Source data
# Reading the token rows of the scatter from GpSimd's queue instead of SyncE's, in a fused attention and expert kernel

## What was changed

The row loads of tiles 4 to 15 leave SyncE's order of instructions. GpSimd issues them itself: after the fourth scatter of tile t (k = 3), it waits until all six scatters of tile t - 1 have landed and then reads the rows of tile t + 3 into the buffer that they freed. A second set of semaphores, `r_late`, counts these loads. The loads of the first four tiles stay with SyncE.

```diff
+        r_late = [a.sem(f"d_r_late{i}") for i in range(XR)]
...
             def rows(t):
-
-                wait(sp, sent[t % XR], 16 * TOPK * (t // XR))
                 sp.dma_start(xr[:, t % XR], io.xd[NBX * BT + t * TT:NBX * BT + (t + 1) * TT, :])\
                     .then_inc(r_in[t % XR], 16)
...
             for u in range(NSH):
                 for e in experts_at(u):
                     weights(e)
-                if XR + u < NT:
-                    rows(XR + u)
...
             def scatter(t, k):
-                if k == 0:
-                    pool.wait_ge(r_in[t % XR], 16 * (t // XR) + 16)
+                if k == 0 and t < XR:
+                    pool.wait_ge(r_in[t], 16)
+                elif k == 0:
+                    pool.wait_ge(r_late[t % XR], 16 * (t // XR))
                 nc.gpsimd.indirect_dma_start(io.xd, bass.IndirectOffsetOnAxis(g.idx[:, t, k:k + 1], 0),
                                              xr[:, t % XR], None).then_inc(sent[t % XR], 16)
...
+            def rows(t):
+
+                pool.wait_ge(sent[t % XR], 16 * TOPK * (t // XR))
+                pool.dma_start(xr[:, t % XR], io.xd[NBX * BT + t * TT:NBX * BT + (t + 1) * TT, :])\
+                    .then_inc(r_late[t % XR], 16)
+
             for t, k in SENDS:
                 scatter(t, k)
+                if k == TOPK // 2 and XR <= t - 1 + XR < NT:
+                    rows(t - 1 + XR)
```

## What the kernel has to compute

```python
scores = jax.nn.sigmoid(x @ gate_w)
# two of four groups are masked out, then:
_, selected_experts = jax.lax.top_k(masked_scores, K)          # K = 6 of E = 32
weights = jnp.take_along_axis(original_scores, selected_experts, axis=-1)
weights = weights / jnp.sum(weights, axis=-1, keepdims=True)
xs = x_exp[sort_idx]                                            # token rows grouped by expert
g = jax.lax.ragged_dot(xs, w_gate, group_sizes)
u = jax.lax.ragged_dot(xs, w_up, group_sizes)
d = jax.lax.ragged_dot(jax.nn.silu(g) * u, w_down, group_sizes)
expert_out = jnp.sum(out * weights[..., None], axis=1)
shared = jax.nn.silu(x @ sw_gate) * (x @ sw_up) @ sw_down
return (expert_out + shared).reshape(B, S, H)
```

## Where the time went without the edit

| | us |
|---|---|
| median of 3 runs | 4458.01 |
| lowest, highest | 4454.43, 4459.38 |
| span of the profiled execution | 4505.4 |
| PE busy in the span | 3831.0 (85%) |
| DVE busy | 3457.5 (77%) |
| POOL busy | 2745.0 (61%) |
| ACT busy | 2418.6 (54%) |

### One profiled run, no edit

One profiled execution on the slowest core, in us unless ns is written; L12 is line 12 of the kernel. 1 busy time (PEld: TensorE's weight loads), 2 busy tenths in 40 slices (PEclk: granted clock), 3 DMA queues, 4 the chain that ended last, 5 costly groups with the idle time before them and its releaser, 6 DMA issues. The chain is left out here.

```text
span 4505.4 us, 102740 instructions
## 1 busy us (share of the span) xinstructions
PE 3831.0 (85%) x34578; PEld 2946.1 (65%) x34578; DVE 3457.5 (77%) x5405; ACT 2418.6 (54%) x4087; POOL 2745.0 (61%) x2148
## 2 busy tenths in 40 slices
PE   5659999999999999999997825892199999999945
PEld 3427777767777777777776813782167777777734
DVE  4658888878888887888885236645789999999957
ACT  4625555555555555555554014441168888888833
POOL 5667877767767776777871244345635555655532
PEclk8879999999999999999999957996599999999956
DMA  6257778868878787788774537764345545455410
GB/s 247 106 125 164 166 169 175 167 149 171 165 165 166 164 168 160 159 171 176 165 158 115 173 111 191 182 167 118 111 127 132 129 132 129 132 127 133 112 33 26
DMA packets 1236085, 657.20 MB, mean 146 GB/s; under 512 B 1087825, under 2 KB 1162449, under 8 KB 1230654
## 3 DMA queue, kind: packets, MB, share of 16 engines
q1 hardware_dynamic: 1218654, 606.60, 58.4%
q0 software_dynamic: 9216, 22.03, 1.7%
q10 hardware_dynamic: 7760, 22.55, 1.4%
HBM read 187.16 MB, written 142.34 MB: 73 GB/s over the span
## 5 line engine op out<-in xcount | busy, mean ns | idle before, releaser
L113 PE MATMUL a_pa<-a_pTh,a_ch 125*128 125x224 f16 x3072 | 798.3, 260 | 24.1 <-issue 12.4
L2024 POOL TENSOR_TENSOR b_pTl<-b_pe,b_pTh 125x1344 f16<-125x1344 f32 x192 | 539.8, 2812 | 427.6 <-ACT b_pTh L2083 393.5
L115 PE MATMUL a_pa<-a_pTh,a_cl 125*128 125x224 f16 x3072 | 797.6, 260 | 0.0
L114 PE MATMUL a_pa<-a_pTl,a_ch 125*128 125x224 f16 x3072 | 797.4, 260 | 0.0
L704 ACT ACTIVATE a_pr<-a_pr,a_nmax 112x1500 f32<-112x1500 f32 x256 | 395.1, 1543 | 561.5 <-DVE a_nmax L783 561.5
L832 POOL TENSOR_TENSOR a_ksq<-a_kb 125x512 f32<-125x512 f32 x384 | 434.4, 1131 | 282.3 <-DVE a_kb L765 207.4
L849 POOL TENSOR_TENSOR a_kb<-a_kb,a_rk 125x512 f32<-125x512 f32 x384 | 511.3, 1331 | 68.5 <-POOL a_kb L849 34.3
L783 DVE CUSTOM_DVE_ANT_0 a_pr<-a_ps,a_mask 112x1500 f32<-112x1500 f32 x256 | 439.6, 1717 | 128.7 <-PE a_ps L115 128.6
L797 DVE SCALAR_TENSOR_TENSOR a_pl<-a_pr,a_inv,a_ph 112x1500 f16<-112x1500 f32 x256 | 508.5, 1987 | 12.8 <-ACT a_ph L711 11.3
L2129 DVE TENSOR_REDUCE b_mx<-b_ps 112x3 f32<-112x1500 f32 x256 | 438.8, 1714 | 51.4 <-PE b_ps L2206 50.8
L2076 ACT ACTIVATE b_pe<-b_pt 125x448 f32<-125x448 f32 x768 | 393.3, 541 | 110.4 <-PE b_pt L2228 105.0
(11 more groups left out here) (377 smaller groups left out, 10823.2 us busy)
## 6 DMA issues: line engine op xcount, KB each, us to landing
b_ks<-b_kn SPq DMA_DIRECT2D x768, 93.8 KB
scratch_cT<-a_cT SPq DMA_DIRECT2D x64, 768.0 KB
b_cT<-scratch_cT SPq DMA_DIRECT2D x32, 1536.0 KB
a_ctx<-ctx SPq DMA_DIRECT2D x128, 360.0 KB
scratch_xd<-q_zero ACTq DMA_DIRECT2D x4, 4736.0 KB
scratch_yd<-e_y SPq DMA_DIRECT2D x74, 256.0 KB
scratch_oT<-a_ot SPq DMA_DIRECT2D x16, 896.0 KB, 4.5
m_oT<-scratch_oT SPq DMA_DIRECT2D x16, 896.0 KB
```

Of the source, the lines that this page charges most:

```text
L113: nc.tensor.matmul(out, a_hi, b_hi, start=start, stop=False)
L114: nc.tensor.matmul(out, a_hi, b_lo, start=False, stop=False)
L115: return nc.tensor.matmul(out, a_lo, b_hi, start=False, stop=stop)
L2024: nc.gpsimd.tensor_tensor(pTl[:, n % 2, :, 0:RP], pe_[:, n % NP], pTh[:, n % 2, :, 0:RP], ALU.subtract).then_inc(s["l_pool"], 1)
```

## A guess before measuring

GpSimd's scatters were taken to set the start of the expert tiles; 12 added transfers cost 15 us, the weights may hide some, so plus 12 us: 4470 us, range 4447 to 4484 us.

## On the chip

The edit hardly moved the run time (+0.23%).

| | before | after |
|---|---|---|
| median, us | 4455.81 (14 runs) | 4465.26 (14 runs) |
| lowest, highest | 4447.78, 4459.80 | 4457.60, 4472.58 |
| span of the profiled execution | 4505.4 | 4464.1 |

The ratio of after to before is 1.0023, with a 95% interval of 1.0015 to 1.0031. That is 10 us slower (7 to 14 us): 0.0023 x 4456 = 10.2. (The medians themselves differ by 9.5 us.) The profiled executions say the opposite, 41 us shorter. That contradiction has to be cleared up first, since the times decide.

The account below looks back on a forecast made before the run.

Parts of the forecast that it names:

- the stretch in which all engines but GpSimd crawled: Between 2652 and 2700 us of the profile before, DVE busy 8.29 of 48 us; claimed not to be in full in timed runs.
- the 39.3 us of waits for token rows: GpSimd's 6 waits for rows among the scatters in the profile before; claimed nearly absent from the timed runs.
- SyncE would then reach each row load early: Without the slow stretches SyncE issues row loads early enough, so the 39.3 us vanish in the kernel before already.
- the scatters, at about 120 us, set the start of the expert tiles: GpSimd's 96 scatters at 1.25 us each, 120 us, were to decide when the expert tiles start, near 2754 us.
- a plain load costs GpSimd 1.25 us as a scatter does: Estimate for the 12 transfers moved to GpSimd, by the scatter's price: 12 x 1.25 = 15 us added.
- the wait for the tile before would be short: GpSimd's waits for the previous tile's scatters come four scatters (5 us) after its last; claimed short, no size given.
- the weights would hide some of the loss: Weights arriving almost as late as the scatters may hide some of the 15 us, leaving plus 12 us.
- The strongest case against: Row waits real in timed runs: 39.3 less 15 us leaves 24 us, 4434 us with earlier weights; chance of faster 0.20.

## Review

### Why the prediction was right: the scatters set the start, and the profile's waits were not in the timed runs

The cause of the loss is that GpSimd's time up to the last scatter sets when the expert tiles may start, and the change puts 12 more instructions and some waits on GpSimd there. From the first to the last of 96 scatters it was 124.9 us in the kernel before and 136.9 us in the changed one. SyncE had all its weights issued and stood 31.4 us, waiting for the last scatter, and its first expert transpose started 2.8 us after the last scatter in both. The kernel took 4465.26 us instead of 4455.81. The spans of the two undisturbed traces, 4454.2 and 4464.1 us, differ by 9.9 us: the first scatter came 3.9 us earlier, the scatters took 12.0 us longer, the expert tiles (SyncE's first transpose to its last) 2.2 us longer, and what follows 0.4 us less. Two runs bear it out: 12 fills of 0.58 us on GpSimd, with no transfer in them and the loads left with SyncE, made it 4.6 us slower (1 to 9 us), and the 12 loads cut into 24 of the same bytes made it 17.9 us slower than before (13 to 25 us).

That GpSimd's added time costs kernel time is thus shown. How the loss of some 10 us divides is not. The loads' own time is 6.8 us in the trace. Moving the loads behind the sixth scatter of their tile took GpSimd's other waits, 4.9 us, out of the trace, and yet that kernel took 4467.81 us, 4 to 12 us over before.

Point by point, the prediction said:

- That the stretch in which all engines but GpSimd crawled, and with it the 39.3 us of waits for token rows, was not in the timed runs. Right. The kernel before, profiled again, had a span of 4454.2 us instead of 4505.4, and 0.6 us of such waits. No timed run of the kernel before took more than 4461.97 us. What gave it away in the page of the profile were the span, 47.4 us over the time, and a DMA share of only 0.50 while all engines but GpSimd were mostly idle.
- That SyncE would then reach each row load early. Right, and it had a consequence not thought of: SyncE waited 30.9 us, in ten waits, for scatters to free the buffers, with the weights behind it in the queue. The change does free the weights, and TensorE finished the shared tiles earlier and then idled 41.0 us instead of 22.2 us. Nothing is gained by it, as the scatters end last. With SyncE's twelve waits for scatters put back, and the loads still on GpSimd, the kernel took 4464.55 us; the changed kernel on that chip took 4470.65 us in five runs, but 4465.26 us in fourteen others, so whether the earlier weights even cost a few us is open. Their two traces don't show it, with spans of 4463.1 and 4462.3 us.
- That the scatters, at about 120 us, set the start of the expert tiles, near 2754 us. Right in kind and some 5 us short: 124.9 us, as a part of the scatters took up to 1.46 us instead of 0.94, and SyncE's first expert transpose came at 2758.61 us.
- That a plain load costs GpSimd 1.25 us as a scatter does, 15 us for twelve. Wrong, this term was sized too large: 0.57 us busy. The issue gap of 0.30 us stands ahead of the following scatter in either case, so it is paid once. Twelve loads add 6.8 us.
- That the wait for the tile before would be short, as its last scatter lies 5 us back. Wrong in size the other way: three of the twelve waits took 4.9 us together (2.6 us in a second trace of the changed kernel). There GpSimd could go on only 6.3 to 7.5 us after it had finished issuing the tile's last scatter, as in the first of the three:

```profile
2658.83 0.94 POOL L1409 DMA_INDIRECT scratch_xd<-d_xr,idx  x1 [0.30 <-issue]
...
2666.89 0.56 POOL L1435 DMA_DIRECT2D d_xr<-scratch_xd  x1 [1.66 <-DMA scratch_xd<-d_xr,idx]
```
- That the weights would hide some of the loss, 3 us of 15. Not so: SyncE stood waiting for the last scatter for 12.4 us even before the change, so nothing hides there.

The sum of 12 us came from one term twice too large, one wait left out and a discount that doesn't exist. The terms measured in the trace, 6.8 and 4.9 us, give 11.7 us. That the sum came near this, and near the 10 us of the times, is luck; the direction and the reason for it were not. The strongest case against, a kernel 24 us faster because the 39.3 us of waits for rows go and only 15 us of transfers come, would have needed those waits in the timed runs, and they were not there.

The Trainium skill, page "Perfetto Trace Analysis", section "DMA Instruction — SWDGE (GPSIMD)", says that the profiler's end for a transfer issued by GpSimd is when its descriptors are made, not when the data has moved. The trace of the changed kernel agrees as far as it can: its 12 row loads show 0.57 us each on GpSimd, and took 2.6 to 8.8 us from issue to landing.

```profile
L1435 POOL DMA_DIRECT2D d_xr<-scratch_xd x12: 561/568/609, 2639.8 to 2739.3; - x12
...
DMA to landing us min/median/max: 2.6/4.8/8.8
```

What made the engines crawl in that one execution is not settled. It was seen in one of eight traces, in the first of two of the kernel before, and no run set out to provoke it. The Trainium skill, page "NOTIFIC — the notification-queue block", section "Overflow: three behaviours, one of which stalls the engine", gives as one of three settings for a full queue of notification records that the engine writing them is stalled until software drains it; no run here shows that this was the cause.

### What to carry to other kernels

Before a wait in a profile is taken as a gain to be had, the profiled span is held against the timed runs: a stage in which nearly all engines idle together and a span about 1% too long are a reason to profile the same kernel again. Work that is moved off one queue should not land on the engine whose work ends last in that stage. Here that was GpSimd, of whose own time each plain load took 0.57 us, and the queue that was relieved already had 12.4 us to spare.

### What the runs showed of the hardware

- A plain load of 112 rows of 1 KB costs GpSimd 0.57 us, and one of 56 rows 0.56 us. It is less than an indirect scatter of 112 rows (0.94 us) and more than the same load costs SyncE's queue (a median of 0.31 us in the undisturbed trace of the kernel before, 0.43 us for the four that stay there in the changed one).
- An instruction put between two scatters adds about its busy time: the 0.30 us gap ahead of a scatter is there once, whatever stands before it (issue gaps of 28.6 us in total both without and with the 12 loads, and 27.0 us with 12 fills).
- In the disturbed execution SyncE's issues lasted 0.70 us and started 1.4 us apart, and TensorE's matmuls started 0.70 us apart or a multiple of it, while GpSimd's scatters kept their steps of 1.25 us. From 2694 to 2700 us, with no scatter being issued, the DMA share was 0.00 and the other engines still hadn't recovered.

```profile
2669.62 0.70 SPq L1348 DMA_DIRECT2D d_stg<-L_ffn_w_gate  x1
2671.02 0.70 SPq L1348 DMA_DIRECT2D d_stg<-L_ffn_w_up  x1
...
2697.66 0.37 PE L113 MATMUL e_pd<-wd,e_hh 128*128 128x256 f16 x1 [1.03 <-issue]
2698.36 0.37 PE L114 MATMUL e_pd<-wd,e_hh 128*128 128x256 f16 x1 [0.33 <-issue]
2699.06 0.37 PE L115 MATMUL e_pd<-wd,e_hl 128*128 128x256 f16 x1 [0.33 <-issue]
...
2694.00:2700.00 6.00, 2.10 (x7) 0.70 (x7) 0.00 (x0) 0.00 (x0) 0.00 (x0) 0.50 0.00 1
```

### Task details
Across the entries, how many lines contain "mean"? Reply with the number only.

### Solution to this task
2